DATA IN THIS EXERCISE START

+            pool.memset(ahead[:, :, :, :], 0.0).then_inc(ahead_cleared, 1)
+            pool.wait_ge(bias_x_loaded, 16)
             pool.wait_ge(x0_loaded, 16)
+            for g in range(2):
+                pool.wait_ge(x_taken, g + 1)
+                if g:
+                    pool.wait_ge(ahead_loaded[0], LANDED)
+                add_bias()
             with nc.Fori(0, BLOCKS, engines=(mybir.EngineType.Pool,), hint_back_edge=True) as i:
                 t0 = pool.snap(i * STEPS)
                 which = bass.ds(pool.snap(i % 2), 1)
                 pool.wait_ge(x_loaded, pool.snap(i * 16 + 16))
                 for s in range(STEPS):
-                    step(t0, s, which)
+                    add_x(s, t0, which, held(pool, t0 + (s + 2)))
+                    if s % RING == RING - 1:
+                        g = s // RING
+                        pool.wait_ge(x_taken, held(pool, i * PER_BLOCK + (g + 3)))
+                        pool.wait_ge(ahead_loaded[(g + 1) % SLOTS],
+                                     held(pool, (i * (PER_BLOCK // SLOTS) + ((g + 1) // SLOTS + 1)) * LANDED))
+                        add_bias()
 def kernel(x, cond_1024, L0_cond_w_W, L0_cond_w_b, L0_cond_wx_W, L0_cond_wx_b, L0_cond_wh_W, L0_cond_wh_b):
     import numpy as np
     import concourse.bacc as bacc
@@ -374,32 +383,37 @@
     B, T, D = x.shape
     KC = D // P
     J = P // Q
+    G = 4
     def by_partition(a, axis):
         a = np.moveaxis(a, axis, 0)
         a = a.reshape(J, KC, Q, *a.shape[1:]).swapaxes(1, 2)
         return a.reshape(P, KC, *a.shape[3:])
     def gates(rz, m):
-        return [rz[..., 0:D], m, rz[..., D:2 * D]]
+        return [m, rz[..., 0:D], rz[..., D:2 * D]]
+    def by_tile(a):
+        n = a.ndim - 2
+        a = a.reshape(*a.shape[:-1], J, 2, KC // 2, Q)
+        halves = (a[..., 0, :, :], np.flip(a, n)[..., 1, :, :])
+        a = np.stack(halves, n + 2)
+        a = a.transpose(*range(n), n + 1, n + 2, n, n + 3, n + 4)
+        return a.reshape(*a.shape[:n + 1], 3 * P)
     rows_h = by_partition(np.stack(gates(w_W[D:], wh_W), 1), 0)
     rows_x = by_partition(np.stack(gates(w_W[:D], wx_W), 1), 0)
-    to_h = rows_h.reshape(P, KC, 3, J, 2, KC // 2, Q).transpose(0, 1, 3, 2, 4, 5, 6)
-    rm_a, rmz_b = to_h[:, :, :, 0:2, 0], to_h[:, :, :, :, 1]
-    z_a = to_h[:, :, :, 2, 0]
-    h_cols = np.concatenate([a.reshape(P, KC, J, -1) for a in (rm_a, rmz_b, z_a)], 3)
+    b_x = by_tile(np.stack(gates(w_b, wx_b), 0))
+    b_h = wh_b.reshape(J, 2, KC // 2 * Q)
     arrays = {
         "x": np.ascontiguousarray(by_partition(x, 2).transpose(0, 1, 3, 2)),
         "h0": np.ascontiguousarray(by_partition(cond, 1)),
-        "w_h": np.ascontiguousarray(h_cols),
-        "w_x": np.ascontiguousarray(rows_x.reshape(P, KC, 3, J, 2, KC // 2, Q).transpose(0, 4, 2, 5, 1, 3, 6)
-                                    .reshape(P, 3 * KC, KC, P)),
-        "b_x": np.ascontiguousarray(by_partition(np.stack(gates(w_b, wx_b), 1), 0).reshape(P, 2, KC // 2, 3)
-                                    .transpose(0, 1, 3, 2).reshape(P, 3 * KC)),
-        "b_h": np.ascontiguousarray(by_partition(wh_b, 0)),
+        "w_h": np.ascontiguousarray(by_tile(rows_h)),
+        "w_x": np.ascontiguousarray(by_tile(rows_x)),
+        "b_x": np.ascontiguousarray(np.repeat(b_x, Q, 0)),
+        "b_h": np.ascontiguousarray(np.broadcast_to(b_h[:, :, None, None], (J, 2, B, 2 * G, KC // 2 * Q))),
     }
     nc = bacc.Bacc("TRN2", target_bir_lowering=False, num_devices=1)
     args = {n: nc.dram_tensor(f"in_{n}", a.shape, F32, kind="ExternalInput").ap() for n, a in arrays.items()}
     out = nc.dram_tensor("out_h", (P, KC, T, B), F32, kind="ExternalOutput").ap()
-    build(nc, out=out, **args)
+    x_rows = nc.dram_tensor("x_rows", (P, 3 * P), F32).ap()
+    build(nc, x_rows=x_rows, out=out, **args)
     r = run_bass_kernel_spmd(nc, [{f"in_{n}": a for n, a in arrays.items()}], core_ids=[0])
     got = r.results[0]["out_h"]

DATA IN THIS EXERCISE END

## ACTION ITEM
Nothing may be left out: return each entry exactly as it reads.

## YOUR SOLUTION
+            pool.memset(ahead[:, :, :, :], 0.0).then_inc(ahead_cleared, 1)
+            pool.wait_ge(bias_x_loaded, 16)
             pool.wait_ge(x0_loaded, 16)
+            for g in range(2):
+                pool.wait_ge(x_taken, g + 1)
+                if g:
+                    pool.wait_ge(ahead_loaded[0], LANDED)
+                add_bias()
             with nc.Fori(0, BLOCKS, engines=(mybir.EngineType.Pool,), hint_back_edge=True) as i:
                 t0 = pool.snap(i * STEPS)
                 which = bass.ds(pool.snap(i % 2), 1)
                 pool.wait_ge(x_loaded, pool.snap(i * 16 + 16))
                 for s in range(STEPS):
-                    step(t0, s, which)
+                    add_x(s, t0, which, held(pool, t0 + (s + 2)))
+                    if s % RING == RING - 1:
+                        g = s // RING
+                        pool.wait_ge(x_taken, held(pool, i * PER_BLOCK + (g + 3)))
+                        pool.wait_ge(ahead_loaded[(g + 1) % SLOTS],
+                                     held(pool, (i * (PER_BLOCK // SLOTS) + ((g + 1) // SLOTS + 1)) * LANDED))
+                        add_bias()
 def kernel(x, cond_1024, L0_cond_w_W, L0_cond_w_b, L0_cond_wx_W, L0_cond_wx_b, L0_cond_wh_W, L0_cond_wh_b):
     import numpy as np
     import concourse.bacc as bacc
@@ -374,32 +383,37 @@
     B, T, D = x.shape
     KC = D // P
     J = P // Q
+    G = 4
     def by_partition(a, axis):
         a = np.moveaxis(a, axis, 0)
         a = a.reshape(J, KC, Q, *a.shape[1:]).swapaxes(1, 2)
         return a.reshape(P, KC, *a.shape[3:])
     def gates(rz, m):
-        return [rz[..., 0:D], m, rz[..., D:2 * D]]
+        return [m, rz[..., 0:D], rz[..., D:2 * D]]
+    def by_tile(a):
+        n = a.ndim - 2
+        a = a.reshape(*a.shape[:-1], J, 2, KC // 2, Q)
+        halves = (a[..., 0, :, :], np.flip(a, n)[..., 1, :, :])
+        a = np.stack(halves, n + 2)
+        a = a.transpose(*range(n), n + 1, n + 2, n, n + 3, n + 4)
+        return a.reshape(*a.shape[:n + 1], 3 * P)
     rows_h = by_partition(np.stack(gates(w_W[D:], wh_W), 1), 0)
     rows_x = by_partition(np.stack(gates(w_W[:D], wx_W), 1), 0)
-    to_h = rows_h.reshape(P, KC, 3, J, 2, KC // 2, Q).transpose(0, 1, 3, 2, 4, 5, 6)
-    rm_a, rmz_b = to_h[:, :, :, 0:2, 0], to_h[:, :, :, :, 1]
-    z_a = to_h[:, :, :, 2, 0]
-    h_cols = np.concatenate([a.reshape(P, KC, J, -1) for a in (rm_a, rmz_b, z_a)], 3)
+    b_x = by_tile(np.stack(gates(w_b, wx_b), 0))
+    b_h = wh_b.reshape(J, 2, KC // 2 * Q)
     arrays = {
         "x": np.ascontiguousarray(by_partition(x, 2).transpose(0, 1, 3, 2)),
         "h0": np.ascontiguousarray(by_partition(cond, 1)),
-        "w_h": np.ascontiguousarray(h_cols),
-        "w_x": np.ascontiguousarray(rows_x.reshape(P, KC, 3, J, 2, KC // 2, Q).transpose(0, 4, 2, 5, 1, 3, 6)
-                                    .reshape(P, 3 * KC, KC, P)),
-        "b_x": np.ascontiguousarray(by_partition(np.stack(gates(w_b, wx_b), 1), 0).reshape(P, 2, KC // 2, 3)
-                                    .transpose(0, 1, 3, 2).reshape(P, 3 * KC)),
-        "b_h": np.ascontiguousarray(by_partition(wh_b, 0)),
+        "w_h": np.ascontiguousarray(by_tile(rows_h)),
+        "w_x": np.ascontiguousarray(by_tile(rows_x)),
+        "b_x": np.ascontiguousarray(np.repeat(b_x, Q, 0)),
+        "b_h": np.ascontiguousarray(np.broadcast_to(b_h[:, :, None, None], (J, 2, B, 2 * G, KC // 2 * Q))),
     }
     nc = bacc.Bacc("TRN2", target_bir_lowering=False, num_devices=1)
     args = {n: nc.dram_tensor(f"in_{n}", a.shape, F32, kind="ExternalInput").ap() for n, a in arrays.items()}
     out = nc.dram_tensor("out_h", (P, KC, T, B), F32, kind="ExternalOutput").ap()
-    build(nc, out=out, **args)
+    x_rows = nc.dram_tensor("x_rows", (P, 3 * P), F32).ap()
+    build(nc, x_rows=x_rows, out=out, **args)
     r = run_bass_kernel_spmd(nc, [{f"in_{n}": a for n, a in arrays.items()}], core_ids=[0])
     got = r.results[0]["out_h"]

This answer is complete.